Häufig gestellte Fragen
Worum geht es in dieser wissenschaftlichen Arbeit grundsätzlich?
Die Arbeit beschäftigt sich mit einer tiefgehenden Analyse und Interpretation des Sonetts „Verfall“ von Georg Trakl aus dem Jahr 1913.
Was sind die zentralen Themenfelder der Publikation?
Zentral sind die Auseinandersetzung mit dem Verfallsbegriff, die Rolle der Melancholie in Trakls Lyrik, die formale Struktur eines Sonetts sowie die biographische Verbindung zwischen dem Dichter und seinem Werk.
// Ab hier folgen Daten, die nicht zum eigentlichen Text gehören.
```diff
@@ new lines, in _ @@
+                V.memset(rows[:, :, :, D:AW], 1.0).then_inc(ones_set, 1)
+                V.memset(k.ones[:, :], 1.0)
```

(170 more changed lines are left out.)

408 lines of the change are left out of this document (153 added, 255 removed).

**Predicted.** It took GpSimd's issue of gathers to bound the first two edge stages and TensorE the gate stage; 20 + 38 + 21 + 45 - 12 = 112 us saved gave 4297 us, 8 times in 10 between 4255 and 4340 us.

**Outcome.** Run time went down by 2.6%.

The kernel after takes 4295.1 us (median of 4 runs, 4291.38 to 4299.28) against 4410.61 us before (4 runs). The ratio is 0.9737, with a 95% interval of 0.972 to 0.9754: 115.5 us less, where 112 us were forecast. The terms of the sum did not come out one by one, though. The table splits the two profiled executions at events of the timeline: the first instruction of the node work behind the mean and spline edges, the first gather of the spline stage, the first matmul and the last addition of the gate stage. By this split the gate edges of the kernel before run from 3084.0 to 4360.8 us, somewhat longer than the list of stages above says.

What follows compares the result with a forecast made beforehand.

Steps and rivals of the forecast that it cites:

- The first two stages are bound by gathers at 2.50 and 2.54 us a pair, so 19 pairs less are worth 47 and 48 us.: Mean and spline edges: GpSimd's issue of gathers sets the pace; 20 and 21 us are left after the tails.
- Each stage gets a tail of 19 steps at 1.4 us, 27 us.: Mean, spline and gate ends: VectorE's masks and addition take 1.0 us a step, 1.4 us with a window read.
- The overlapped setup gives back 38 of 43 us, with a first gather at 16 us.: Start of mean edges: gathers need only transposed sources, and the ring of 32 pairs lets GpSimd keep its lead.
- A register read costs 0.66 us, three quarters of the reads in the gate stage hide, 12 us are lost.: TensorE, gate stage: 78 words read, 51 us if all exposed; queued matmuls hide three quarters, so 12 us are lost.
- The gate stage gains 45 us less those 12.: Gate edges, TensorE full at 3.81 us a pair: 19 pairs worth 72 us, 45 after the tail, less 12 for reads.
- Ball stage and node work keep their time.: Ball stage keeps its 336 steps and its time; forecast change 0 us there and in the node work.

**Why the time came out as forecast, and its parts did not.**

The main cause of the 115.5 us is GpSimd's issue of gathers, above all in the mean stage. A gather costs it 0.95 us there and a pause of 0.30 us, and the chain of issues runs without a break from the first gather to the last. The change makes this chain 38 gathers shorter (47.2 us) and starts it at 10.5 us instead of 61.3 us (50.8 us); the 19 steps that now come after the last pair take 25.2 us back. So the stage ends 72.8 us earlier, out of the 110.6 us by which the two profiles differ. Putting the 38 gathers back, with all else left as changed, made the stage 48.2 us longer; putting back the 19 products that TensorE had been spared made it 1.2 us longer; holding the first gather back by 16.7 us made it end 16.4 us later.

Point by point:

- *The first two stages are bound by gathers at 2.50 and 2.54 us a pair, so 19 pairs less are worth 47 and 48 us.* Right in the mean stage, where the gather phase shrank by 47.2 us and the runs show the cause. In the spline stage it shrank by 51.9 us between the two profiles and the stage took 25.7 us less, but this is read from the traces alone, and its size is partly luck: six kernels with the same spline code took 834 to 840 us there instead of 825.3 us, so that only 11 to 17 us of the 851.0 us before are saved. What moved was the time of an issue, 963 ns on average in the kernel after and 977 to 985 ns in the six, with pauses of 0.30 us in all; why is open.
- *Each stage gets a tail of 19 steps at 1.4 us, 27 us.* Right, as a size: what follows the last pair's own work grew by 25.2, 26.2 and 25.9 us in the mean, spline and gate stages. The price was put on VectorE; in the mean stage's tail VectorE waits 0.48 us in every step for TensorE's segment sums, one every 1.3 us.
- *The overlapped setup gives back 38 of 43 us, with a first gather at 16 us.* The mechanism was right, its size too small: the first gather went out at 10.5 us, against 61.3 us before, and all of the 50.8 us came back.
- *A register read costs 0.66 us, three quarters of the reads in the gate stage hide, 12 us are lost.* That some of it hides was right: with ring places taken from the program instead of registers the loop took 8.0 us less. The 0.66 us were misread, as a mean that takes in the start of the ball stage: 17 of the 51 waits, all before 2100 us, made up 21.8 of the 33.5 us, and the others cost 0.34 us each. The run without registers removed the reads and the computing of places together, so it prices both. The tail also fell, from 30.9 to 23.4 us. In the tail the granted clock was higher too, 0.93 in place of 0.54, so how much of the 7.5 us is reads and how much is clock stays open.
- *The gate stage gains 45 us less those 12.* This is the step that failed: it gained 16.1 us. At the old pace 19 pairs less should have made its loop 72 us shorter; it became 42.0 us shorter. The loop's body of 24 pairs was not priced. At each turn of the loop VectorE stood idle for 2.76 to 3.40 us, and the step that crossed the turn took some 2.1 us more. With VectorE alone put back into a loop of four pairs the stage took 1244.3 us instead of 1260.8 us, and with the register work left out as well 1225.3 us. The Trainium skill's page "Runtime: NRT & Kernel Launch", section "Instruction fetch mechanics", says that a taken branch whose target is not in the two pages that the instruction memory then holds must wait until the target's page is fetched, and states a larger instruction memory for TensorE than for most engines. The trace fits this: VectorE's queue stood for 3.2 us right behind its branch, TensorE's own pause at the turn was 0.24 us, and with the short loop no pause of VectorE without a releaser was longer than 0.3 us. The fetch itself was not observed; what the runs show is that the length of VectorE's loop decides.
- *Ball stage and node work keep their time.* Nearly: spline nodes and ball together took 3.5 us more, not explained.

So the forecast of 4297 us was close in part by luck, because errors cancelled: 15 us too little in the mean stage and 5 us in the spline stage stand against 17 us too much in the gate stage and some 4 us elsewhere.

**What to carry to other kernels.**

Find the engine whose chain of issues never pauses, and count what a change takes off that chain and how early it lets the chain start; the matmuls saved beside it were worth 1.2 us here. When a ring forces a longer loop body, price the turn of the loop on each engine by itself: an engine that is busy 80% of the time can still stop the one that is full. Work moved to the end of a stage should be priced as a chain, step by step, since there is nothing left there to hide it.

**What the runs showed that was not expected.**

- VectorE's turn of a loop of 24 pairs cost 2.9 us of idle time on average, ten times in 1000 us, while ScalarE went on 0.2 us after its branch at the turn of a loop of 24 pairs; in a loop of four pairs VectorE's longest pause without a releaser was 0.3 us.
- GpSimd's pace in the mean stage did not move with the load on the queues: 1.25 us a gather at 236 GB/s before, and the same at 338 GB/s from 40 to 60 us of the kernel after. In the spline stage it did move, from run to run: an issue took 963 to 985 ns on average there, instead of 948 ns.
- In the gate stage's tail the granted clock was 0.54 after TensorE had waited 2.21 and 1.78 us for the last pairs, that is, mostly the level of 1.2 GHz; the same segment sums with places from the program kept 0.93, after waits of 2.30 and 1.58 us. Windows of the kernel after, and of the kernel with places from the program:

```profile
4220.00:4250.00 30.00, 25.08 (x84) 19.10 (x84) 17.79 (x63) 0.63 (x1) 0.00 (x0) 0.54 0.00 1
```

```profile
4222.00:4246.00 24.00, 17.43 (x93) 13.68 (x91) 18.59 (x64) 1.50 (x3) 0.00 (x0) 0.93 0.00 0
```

Welches primäre Ziel verfolgt die Forschungsarbeit?
Das Ziel ist es, Trakls spezifisches Verständnis von „Verfall“ aus dem Gedicht herauszukristallisieren und aufzuzeigen, wie er persönliche Schuldgefühle und eine apokalyptische Vorahnung auf den Krieg poetisch verarbeitet.
Welche wissenschaftlichen Methoden finden Anwendung?
Es wird eine kombinierte Analyse angewandt: Einerseits eine formale Untersuchung (Metrum, Reimschema, Alliterationen), andererseits eine inhaltlich-interpretatorische Analyse unter Einbezug biographischer und literaturwissenschaftlicher Sekundärquellen.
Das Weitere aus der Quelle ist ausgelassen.